The stories only made sense if you accepted that they were constructed to portray Pat as victim and hero, to garner attention and build up Pat's ego. If you expected the stories to come from reality, that was another matter entirely. And Pat screamed this story and its new elements 24/7 as they developed. It thickened, and after a while standing at the edge pointing Pat back to the light of reality became impossible.    
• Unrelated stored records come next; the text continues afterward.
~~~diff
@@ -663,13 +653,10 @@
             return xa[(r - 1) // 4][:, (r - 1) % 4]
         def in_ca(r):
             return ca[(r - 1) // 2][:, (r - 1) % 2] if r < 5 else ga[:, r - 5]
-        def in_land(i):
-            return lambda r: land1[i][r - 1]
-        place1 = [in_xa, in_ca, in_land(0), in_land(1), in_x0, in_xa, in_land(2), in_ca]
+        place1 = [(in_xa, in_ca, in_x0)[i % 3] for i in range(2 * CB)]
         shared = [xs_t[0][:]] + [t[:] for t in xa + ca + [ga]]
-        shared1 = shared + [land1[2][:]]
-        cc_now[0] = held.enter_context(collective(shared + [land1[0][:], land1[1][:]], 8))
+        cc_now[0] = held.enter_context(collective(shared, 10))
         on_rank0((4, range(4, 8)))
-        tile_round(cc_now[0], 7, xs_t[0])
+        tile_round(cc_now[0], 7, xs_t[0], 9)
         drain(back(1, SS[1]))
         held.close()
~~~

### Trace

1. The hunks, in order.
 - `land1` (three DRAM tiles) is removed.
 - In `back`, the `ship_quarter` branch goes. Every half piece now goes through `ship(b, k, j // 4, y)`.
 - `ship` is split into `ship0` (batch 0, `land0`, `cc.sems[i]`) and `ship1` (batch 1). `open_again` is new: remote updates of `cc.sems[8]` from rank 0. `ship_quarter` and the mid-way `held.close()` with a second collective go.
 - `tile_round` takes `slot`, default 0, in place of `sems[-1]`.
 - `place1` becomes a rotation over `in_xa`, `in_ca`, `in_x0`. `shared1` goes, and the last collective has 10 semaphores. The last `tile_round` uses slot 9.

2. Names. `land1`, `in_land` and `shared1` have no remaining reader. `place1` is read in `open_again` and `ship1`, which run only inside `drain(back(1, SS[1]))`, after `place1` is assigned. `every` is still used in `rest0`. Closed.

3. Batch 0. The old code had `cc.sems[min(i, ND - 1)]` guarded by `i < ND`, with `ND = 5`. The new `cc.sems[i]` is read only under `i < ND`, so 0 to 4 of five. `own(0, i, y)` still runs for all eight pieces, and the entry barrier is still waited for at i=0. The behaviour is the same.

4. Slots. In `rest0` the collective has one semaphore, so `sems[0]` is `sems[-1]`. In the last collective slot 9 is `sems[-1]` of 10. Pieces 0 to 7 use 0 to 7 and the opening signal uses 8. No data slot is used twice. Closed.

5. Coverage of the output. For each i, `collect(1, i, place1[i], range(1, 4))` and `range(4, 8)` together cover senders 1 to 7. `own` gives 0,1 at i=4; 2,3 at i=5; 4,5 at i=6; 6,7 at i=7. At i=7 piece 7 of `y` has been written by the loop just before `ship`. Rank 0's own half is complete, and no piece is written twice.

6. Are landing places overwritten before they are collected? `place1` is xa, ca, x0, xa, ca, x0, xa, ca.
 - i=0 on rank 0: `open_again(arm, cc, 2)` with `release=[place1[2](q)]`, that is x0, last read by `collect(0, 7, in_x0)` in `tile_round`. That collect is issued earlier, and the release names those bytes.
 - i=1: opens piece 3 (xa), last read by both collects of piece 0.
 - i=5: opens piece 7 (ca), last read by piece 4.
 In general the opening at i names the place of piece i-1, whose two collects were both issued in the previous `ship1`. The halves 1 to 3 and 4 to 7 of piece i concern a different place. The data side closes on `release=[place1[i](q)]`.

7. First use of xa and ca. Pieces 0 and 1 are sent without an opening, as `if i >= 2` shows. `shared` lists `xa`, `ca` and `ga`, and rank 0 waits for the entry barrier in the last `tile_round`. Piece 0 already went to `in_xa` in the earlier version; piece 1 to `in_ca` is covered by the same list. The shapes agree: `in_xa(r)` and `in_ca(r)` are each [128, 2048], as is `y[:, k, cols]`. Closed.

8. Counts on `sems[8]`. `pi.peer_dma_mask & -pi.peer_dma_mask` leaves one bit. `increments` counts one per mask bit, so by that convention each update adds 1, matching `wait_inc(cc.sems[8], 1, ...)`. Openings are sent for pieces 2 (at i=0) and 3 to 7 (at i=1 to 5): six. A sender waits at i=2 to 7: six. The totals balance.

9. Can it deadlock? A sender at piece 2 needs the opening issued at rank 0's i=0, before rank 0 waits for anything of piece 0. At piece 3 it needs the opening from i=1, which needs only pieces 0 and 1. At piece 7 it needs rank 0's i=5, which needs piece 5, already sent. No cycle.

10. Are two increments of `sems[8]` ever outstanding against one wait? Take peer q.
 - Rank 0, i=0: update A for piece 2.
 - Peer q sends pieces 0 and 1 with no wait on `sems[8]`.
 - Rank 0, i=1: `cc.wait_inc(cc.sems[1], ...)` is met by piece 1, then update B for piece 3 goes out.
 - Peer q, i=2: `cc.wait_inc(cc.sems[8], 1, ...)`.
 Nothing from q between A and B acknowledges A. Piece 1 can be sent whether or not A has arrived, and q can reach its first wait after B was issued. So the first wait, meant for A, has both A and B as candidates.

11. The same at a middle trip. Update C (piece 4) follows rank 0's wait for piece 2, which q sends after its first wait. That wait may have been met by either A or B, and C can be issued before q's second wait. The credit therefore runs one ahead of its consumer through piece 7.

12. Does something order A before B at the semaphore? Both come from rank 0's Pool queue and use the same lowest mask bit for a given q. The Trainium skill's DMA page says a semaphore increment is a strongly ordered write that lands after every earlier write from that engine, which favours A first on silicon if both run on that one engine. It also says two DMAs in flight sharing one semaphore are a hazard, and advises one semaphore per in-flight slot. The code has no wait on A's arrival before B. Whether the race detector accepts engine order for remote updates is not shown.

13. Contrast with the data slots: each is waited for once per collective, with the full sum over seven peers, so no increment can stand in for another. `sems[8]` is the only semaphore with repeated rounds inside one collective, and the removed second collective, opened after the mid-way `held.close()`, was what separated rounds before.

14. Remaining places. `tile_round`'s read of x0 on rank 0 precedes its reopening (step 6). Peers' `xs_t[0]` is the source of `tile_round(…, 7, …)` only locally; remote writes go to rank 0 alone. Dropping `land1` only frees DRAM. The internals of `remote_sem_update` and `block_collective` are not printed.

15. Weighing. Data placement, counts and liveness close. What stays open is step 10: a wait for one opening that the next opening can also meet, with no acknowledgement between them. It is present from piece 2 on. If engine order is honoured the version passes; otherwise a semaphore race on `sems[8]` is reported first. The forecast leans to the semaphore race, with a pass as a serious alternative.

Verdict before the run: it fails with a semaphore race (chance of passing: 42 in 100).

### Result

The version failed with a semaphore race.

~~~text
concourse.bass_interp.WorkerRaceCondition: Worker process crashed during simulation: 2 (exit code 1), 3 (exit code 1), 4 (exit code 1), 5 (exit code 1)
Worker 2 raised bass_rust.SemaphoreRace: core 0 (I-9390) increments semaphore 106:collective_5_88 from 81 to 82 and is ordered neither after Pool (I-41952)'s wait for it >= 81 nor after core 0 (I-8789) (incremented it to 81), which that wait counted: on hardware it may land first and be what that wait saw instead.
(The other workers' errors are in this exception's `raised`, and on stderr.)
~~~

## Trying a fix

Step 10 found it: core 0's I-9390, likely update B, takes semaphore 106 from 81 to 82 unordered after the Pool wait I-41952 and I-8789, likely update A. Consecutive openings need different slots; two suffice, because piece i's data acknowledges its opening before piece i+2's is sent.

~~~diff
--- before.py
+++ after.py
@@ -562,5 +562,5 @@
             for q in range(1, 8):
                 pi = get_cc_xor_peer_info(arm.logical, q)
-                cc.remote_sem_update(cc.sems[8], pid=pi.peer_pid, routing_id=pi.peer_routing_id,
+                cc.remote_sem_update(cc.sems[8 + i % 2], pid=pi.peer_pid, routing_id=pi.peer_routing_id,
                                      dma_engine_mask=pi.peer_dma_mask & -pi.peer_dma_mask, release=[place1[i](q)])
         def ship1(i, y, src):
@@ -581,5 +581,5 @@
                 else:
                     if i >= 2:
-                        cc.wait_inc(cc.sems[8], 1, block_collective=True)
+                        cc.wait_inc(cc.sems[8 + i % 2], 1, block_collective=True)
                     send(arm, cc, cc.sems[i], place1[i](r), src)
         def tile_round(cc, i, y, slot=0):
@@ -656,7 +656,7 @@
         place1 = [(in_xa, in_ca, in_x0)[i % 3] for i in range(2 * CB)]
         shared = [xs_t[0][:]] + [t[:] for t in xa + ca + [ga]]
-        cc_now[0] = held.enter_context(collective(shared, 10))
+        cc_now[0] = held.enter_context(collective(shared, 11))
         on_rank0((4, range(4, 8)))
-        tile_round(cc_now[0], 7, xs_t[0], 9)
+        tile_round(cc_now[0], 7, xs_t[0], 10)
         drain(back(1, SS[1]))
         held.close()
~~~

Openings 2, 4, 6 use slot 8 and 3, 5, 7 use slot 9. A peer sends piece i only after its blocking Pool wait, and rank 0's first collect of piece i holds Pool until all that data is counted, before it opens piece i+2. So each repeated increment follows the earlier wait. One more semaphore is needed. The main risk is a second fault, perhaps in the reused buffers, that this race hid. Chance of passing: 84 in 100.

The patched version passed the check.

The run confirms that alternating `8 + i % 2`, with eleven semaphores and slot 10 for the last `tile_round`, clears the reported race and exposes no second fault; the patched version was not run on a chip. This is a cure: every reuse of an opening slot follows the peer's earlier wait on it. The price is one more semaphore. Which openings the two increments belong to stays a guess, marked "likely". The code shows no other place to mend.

2. There will be a lot of intentional fishing for the mentally ill person to figure out how to get a rise out of you
Any hint at questioning the story was met with brutal and swift personal attack. To get through the personal attacks, I had to embrace the knowledge that they weren't real. Pat probably did not even believe the horrible things said. After watching Pat attack someone else, I realized Pat had been fishing for some time, just slipping bits of bait into conversation to see what would get a reaction, then waiting. Example: When Pat saw someone hesitate to discuss domestic violence, Pat remembered it. Pat later accused that person of having had domestic violence in her life and wasn't Pat a great friend for not having judged her for not dealing with it, and how dare she judge Pat for Pat's life. This had the desired effect of temporarily disarming her.
 
3. Someone has to want help
Yes, we've all heard this before. I did not fully appreciate that it also means you cannot talk someone into wanting help. Remember, you cannot expect the thoughts and actions of a narcissistic, mentally ill person to make sense. That means you cannot logically outline the reasons they should seek help. Logic will not apply. You also cannot appeal to the emotions of a narcissist to get help, because a narcissist believes they really are special and above others. The desire for help has to come from within them. They have to want it, and you cannot make them want it.
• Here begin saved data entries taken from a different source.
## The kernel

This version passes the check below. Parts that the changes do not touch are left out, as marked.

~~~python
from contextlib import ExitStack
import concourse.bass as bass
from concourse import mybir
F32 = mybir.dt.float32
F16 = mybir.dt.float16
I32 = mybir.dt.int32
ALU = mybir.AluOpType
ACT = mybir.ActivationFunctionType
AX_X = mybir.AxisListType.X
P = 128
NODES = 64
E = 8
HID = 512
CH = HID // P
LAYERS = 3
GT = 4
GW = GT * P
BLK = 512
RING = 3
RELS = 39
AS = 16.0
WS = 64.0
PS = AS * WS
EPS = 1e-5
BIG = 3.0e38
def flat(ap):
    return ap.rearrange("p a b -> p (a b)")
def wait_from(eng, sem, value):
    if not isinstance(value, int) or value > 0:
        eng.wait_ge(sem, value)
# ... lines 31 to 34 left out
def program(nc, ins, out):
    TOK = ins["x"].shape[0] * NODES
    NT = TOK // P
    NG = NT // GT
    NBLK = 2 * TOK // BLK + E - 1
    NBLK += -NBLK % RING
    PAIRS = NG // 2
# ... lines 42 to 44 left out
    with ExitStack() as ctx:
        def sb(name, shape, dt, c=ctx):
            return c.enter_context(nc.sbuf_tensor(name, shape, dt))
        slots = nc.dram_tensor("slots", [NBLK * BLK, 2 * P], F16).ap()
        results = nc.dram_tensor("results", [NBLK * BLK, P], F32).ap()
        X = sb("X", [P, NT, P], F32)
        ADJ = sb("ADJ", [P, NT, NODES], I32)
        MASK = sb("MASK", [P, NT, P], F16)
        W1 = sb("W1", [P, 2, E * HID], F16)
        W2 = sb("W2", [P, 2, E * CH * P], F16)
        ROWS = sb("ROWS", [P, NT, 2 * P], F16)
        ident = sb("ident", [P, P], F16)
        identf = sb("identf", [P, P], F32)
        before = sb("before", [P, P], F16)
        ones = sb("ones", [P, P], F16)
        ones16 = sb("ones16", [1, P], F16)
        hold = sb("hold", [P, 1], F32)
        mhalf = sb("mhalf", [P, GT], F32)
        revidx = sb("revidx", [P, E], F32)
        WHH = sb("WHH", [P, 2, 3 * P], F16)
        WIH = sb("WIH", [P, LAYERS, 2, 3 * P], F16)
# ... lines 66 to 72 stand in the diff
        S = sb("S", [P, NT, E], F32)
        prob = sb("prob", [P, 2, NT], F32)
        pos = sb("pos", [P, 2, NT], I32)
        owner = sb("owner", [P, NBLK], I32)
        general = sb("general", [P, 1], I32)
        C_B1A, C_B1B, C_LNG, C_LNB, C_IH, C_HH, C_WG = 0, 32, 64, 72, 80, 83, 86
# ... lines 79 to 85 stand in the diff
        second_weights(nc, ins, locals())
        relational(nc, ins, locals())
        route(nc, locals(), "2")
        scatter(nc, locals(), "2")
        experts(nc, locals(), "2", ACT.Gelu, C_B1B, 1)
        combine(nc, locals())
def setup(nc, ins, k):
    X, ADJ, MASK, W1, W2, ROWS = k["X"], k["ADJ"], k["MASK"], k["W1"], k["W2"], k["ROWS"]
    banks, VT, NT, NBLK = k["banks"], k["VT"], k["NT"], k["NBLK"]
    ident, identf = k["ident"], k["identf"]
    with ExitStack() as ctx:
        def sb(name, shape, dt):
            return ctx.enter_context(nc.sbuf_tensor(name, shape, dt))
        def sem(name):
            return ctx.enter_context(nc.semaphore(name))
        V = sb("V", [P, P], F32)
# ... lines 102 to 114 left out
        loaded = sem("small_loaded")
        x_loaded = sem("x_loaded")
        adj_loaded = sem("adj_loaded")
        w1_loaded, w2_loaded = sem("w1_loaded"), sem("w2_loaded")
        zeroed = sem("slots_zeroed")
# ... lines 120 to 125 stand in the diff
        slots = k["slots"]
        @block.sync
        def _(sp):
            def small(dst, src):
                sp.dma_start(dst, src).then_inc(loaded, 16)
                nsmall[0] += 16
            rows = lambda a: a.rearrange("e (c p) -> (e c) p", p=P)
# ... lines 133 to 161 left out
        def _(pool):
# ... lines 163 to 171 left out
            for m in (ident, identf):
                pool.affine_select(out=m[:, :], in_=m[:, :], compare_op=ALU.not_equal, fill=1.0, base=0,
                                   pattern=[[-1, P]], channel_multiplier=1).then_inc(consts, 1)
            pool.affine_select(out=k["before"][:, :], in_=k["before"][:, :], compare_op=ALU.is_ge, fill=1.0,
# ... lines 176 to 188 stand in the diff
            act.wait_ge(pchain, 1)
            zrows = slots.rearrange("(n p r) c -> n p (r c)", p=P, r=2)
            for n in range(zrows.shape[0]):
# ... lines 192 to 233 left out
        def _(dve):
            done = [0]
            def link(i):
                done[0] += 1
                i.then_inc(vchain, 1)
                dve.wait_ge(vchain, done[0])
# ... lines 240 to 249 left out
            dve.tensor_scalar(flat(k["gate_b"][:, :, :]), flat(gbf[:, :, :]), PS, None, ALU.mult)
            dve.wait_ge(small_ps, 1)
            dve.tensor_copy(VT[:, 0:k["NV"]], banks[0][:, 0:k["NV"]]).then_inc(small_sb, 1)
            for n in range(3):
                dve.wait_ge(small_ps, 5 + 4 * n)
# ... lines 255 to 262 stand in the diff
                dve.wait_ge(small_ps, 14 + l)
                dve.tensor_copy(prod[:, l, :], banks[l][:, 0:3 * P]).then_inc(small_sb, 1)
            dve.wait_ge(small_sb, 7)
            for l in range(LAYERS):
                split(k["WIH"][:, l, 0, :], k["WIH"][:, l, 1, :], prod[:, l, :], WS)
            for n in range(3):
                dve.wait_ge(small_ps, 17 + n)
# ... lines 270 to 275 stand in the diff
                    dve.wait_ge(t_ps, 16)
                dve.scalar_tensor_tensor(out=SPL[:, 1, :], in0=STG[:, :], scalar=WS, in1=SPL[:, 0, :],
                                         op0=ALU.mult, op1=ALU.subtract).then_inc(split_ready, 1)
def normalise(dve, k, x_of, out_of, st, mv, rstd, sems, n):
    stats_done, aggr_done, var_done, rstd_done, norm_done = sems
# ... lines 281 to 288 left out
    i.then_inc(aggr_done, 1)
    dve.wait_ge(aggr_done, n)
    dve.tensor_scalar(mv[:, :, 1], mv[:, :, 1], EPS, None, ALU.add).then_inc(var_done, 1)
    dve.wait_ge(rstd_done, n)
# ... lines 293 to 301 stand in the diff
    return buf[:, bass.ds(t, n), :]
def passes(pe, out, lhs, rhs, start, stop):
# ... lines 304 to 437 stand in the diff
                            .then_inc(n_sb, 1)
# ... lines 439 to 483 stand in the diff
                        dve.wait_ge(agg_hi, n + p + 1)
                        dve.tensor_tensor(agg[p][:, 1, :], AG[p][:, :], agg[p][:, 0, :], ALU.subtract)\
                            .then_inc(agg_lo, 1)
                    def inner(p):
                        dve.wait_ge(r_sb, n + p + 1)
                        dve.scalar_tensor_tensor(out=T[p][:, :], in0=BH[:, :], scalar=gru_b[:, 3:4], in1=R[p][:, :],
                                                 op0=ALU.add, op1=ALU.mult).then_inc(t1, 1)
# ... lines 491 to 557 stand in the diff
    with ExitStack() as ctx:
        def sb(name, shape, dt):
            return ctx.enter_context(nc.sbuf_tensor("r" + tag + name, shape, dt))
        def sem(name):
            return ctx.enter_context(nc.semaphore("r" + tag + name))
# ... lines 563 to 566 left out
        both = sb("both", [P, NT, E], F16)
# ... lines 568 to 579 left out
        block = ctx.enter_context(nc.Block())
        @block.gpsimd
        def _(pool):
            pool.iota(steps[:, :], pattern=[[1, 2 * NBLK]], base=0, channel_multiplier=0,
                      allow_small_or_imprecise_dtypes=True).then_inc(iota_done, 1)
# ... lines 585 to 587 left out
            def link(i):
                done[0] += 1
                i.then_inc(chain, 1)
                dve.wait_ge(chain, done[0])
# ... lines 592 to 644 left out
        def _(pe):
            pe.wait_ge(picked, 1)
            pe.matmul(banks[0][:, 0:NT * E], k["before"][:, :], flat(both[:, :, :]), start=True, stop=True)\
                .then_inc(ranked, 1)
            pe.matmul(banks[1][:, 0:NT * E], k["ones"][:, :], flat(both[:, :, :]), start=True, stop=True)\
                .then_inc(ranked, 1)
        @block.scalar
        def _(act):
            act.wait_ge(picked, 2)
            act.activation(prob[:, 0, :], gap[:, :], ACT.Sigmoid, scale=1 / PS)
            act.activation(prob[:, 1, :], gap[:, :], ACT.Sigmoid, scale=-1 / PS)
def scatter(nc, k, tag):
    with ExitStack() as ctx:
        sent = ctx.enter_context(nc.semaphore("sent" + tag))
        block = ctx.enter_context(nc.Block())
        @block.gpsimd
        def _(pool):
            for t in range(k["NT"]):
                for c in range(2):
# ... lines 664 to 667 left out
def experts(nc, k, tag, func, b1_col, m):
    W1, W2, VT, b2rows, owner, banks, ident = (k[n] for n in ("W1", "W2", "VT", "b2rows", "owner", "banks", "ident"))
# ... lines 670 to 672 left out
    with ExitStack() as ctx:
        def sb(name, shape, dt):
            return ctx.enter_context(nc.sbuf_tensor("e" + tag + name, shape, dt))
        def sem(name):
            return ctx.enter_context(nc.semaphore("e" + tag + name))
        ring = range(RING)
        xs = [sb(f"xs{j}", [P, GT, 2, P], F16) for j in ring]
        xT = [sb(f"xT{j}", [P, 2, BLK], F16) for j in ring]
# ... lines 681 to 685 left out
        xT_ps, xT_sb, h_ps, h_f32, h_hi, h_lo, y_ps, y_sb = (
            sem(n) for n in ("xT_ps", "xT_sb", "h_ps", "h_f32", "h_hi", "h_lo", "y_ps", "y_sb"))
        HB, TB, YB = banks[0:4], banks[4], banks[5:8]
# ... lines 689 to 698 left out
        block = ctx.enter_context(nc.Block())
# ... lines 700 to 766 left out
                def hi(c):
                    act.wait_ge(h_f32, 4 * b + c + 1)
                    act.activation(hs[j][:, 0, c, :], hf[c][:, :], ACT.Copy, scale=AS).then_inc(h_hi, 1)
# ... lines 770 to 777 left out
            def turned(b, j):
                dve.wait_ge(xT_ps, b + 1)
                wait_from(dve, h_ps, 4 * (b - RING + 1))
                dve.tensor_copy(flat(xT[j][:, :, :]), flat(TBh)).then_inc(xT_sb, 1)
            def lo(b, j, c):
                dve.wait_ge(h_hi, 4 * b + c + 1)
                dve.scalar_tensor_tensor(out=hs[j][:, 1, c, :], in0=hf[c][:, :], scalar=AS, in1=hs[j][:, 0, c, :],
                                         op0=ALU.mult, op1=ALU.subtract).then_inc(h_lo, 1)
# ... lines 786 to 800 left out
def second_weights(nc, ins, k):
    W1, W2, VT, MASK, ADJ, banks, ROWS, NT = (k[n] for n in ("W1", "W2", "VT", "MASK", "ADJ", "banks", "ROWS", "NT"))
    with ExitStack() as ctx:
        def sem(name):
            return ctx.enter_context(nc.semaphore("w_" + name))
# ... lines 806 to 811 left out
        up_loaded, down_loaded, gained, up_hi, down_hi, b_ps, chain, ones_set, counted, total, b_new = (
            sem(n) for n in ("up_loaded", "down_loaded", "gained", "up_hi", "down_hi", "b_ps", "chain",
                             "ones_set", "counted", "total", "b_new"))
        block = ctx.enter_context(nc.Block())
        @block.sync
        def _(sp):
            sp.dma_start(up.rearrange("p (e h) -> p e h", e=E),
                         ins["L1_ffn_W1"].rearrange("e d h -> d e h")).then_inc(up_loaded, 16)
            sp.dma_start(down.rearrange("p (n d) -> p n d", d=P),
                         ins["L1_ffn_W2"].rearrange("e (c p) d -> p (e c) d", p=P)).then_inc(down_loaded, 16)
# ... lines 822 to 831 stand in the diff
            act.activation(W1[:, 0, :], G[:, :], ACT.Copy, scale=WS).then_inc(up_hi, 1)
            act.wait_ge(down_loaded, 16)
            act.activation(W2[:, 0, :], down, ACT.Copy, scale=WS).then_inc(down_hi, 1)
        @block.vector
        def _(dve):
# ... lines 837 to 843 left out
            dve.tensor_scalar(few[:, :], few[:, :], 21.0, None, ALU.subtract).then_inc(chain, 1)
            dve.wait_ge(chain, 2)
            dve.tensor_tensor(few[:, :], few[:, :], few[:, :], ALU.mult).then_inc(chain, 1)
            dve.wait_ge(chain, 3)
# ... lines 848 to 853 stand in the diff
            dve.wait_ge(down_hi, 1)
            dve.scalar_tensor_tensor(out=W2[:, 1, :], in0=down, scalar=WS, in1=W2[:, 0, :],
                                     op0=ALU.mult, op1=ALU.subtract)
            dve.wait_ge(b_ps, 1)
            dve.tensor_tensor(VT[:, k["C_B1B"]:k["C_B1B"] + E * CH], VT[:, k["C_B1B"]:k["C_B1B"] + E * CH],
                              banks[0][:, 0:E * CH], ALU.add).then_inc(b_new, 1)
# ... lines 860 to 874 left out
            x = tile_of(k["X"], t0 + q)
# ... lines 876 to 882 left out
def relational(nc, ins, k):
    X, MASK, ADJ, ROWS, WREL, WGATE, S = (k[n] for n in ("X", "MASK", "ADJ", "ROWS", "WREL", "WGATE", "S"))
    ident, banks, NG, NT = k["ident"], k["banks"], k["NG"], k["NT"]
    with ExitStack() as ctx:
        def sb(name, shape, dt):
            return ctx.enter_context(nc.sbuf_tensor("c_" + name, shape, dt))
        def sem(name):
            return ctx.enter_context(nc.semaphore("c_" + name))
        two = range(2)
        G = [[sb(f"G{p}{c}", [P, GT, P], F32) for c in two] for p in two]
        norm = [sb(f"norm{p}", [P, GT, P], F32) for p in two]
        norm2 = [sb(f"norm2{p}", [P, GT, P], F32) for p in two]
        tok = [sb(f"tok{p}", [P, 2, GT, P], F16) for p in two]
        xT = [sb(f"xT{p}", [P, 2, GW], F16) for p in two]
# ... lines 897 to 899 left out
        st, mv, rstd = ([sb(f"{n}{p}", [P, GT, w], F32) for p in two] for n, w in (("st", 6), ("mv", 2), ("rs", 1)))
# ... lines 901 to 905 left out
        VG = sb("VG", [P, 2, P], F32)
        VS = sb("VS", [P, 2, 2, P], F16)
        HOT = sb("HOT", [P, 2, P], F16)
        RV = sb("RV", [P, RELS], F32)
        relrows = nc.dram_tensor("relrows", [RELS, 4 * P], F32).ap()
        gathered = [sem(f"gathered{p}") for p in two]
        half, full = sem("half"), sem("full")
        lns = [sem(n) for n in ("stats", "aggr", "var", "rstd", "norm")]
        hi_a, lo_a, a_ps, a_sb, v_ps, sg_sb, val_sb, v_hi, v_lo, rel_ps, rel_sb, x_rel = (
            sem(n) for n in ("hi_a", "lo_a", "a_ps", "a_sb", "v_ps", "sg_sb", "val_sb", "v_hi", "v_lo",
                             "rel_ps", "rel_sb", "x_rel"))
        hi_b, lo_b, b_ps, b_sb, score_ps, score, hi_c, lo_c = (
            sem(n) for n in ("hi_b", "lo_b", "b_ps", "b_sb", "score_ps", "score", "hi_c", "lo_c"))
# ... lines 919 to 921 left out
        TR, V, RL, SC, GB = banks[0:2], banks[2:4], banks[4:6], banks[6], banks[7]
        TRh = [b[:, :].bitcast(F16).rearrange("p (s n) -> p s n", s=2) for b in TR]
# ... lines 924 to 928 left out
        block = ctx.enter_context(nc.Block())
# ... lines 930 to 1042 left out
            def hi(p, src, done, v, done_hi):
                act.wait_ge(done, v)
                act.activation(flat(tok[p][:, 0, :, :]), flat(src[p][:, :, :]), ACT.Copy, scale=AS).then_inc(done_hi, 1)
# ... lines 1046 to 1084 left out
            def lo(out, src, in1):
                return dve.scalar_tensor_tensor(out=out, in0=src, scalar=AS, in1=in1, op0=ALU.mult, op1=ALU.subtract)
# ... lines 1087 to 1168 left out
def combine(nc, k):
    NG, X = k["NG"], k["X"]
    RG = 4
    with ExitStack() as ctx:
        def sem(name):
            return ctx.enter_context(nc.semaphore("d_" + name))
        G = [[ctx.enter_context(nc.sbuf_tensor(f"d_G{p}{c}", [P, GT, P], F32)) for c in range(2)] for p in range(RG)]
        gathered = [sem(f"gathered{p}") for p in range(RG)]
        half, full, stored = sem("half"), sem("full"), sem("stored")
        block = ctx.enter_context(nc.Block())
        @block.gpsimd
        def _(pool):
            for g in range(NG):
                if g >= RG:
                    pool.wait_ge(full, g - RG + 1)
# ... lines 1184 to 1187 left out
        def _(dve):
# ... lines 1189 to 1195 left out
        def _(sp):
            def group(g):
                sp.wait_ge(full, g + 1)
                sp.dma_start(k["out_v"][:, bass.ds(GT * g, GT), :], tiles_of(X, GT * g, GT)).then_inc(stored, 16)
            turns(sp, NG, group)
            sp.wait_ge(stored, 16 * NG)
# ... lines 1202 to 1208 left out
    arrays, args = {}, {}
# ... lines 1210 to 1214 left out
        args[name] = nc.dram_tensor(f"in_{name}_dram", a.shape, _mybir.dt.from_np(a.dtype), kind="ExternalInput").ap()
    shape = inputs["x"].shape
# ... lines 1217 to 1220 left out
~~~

4. Sometimes, there will be nothing you can do
This one was the hardest for me by a wide margin. If you haven't gathered already, I'm pretty logically oriented. I see problems, I evaluate their possible solutions, and I implement one. In this scenario, it felt like knowing the wiring in your house was unsafe and doing nothing. Actual people, multiple actual people, felt unsafe. I worried about Pat's physical safety. We tried all possible avenues to get Pat help, even a few avenues we just forced to exist out of desperation. It was incredibly difficult to accept that there was a problem of actual human safety and well-being--a problem I could see and explain clearly--and no viable solution.

5.  Getting out is hard
I have yet to meet a narcissist who does not want to control others. I have garden variety narcissists in my life in other capacities and struggle with this with them. Some do it passive aggressively. Some forcefully. Some by manipulation. But they all do it.

Pat was no different. Pat wanted our attention unconditionally and at all times. We tried to remove ourselves via silence, but Pat was relentless. We asked Pat to stop contacting us. It went poorly. It was painful. But when you tell someone they don't own you and they respond poorly, that has to tell you that leaving was the right choice. It was for us.

At the end of all this, would I do it again? Yes. I would hope anyone would. Part of our job on Earth is to care for our friends. But I would look for clues more wisely than I did before. I learned a lot about self-care through this. It's real. It's important. Sometimes caring for others can gut you. There has to be a limit, and you have to know when you've reached it. It's something I'm continuing to learn.